■ **THE DATA**
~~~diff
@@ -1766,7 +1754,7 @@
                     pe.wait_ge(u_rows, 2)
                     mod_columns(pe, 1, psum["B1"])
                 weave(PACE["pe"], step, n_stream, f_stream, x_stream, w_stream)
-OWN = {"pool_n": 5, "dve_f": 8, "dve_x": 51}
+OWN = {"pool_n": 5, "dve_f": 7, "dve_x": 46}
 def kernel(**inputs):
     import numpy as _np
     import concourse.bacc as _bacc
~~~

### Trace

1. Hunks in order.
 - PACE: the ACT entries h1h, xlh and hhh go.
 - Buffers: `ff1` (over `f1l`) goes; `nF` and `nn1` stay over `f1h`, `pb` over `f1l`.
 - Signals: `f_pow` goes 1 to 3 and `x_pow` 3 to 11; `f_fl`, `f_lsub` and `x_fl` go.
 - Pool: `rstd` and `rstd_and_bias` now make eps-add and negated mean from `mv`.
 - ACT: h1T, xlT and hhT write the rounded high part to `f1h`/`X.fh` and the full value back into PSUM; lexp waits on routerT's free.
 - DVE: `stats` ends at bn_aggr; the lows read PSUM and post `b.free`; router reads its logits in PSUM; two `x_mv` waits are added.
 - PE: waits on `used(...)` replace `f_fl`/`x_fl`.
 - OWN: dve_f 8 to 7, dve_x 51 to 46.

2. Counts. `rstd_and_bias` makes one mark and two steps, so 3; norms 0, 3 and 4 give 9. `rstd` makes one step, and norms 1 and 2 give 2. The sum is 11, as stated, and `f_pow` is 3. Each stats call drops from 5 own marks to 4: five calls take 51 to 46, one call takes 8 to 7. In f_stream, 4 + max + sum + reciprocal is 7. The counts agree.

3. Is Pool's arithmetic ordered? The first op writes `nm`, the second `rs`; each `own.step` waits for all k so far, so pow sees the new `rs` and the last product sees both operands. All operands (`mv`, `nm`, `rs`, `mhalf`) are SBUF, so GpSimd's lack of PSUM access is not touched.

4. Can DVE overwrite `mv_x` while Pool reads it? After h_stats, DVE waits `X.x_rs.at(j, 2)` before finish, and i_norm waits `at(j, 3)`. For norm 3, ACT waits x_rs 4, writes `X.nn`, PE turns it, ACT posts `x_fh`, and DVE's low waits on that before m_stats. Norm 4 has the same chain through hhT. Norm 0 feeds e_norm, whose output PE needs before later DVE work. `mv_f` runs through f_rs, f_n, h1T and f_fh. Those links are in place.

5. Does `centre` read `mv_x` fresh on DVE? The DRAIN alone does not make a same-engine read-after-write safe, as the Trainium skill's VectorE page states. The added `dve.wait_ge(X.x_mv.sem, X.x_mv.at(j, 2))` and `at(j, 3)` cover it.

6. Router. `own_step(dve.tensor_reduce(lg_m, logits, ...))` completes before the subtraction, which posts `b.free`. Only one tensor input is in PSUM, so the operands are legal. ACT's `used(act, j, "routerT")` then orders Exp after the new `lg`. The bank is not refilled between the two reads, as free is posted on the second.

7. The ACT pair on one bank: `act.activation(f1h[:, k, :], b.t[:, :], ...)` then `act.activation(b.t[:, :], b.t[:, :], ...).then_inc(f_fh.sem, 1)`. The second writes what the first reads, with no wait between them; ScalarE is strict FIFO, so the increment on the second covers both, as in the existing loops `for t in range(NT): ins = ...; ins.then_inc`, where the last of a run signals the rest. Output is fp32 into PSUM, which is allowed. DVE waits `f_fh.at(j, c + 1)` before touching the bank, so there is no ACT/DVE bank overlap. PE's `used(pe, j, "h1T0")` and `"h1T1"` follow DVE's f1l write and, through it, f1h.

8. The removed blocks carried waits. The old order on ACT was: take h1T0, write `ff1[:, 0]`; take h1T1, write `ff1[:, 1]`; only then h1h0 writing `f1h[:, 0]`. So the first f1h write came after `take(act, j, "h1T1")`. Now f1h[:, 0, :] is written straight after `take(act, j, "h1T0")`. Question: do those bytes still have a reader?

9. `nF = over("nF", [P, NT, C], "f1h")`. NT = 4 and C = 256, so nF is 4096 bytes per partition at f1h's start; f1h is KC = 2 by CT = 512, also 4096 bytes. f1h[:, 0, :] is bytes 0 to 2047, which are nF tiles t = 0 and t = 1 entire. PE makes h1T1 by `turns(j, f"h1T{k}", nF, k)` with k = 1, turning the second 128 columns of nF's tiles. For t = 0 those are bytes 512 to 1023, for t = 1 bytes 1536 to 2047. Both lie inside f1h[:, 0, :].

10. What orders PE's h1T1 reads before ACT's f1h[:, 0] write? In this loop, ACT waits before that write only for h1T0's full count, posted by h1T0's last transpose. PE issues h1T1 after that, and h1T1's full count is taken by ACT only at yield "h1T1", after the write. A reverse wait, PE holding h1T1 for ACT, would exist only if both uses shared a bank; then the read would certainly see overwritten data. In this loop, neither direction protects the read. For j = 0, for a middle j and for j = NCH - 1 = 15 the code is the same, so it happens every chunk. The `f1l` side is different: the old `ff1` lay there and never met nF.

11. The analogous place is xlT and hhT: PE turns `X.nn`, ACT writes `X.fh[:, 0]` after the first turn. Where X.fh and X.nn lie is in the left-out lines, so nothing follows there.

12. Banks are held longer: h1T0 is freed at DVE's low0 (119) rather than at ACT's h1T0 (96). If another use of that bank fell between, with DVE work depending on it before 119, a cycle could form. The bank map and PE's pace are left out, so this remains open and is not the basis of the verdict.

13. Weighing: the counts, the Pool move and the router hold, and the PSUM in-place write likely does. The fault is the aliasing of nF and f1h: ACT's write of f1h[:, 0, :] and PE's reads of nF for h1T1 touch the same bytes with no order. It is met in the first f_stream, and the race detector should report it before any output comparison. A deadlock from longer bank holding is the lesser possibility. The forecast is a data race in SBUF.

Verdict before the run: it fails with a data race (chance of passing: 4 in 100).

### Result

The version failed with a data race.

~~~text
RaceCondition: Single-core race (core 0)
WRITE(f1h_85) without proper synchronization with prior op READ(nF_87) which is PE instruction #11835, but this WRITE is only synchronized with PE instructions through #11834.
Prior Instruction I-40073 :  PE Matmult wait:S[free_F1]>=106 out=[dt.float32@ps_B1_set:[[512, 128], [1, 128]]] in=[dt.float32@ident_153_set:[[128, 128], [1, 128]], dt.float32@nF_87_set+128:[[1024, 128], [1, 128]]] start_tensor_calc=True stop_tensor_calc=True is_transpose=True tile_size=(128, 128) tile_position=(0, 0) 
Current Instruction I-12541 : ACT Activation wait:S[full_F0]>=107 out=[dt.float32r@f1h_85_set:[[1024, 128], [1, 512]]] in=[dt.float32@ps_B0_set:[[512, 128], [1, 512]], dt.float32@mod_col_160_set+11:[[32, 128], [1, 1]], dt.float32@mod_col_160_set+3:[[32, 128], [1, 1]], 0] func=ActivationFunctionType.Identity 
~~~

■ **WORK ITEM**
Among the entries above, locate the lines containing "Verdict before the" and "Prior Instruction I-40073", and transcribe exactly those two lines and all lines between.

■ **OUTPUT**
Verdict before the run: it fails with a data race (chance of passing: 4 in 100).

### Result

The version failed with a data race.

~~~text
RaceCondition: Single-core race (core 0)
WRITE(f1h_85) without proper synchronization with prior op READ(nF_87) which is PE instruction #11835, but this WRITE is only synchronized with PE instructions through #11834.
Prior Instruction I-40073 :  PE Matmult wait:S[free_F1]>=106 out=[dt.float32@ps_B1_set:[[512, 128], [1, 128]]] in=[dt.float32@ident_153_set:[[128, 128], [1, 128]], dt.float32@nF_87_set+128:[[1024, 128], [1, 128]]] start_tensor_calc=True stop_tensor_calc=True is_transpose=True tile_size=(128, 128) tile_position=(0, 0) 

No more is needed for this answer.